Understanding how numpy arrays are laid out in memory

Question

I'm trying to use build OpenGL textures in python using numpy, but I'm running into problems because I can't predict how numpy arrays will be organized in memory. The example program below (which should run as-is) illustrates my confusion:

from pylab import *

array_by_hand = array(
    [[[1, 2, 3, 4], [1, 2, 3, 4]], 
    [[1, 2, 3, 4], [1, 2, 3, 4]]], dtype='uint8')

layers = 1 * ones((2, 2)), 2 * ones((2, 2)), 3 * ones((2, 2)), 4 * ones((2, 2))
array_from_layers = dstack(layers)
array_from_layers = array_from_layers.astype('uint8')

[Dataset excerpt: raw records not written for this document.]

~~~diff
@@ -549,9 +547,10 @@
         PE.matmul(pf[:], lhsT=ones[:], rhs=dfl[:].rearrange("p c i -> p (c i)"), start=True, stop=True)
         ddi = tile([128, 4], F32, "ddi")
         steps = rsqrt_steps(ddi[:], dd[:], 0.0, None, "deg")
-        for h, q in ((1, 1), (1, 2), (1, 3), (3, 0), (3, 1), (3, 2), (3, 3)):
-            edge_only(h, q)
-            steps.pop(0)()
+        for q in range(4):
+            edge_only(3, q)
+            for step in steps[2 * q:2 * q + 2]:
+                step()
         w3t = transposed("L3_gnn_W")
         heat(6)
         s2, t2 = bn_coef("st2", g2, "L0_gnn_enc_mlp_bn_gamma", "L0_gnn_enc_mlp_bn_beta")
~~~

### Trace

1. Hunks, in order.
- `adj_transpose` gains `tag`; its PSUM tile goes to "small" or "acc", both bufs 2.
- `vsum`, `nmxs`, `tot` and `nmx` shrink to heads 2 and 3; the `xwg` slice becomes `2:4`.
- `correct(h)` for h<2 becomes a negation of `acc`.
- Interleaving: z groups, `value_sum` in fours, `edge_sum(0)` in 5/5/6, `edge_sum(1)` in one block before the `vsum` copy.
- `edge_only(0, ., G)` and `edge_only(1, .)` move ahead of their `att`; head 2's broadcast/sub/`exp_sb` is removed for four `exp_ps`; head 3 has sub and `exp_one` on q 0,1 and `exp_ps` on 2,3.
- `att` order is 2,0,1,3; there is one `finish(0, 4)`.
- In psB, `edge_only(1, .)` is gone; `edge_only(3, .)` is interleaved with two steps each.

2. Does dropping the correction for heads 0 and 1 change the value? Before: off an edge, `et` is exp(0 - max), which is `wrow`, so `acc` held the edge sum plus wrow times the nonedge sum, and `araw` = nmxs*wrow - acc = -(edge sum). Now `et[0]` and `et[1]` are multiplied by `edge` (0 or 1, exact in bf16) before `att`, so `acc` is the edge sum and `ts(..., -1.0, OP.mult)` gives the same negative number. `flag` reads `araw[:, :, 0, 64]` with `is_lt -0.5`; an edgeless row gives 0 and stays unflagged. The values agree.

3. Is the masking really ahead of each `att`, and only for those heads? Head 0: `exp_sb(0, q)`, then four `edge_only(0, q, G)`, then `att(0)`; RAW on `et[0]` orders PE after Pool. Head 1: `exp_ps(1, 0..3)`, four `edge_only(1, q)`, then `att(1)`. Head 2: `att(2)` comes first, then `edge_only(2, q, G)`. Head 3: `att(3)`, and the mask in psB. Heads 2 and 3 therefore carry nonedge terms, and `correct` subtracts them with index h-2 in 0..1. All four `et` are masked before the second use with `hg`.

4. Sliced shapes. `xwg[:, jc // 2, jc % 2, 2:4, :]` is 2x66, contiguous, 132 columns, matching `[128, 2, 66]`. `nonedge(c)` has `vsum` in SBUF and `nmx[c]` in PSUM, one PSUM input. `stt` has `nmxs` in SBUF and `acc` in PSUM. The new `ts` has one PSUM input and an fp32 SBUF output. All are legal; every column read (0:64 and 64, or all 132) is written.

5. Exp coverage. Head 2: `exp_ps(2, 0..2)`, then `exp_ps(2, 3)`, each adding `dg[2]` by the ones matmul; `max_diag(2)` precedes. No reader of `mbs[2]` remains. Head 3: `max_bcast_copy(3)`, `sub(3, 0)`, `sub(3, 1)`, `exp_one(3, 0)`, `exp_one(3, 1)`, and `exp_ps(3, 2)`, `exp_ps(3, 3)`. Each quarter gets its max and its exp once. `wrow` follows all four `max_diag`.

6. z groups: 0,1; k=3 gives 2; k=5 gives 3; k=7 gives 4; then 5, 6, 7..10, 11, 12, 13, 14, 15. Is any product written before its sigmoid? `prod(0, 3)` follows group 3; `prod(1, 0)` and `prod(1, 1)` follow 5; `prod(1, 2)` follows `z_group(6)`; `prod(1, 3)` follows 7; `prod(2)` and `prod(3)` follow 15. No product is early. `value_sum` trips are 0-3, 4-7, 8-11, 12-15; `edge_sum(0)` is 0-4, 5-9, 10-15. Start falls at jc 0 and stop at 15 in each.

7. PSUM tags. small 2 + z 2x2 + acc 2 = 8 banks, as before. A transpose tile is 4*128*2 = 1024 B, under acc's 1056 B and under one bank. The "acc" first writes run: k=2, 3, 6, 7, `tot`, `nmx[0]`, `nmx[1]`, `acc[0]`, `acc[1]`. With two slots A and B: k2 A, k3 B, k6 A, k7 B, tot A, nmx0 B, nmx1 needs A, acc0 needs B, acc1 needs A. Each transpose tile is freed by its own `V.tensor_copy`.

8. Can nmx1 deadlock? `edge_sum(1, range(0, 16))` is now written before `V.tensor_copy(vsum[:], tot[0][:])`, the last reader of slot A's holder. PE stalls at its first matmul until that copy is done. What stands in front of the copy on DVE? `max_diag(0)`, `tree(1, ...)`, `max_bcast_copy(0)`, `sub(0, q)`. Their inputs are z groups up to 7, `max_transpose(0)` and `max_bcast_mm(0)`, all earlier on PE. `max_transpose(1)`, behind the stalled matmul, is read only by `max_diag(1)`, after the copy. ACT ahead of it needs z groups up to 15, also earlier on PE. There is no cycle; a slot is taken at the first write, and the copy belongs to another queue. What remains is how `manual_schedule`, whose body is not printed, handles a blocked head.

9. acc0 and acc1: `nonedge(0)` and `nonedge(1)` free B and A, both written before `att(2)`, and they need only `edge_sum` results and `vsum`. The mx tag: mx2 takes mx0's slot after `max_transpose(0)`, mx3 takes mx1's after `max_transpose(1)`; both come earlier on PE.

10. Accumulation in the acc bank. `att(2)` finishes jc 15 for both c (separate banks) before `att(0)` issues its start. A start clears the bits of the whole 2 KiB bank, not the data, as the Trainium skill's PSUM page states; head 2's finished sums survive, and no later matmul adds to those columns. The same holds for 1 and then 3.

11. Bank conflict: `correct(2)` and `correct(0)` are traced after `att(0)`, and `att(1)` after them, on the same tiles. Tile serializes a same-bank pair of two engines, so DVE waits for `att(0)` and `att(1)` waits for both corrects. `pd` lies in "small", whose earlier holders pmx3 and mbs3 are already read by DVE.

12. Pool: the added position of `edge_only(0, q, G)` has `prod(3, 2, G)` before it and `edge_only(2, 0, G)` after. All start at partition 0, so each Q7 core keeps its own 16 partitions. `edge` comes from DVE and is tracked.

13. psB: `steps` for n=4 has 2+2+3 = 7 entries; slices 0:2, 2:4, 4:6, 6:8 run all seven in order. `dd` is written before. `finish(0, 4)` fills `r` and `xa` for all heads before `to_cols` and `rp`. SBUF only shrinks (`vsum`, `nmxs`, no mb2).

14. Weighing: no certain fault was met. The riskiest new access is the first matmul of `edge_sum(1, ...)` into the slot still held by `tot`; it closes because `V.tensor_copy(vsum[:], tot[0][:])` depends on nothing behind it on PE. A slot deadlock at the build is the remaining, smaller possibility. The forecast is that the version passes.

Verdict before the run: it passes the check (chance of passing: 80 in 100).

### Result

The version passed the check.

print array_by_hand; print
print array_from_layers; print

print ' '.join(x.encode('hex') for x in array_by_hand.data)
print ' '.join(x.encode('hex') for x in array_from_layers.data)
print
print all(array_by_hand == array_from_layers)                 # True
print str(array_by_hand.data) == str(array_from_layers.data)  # False

Although the two arrays are equivalent as far as python is concerned, the are laid out differently in memory and therefore displayed differently by OpenGL. Can someone explain why this is happening and how I might coerce both arrays to the same format?

Answer 1

If you call the tostring method instead, it converts the array to C-contiguous layout:

>>> array_by_hand.tostring() == array_from_layers.tostring()
True

The reason the string is different in your case is because of the dstack call. It tries to be smart about stacking arrays together by simply combining the underlying data of the source arrays and then changing numpy's stride information. This results in the array not being in C-contiguous layout.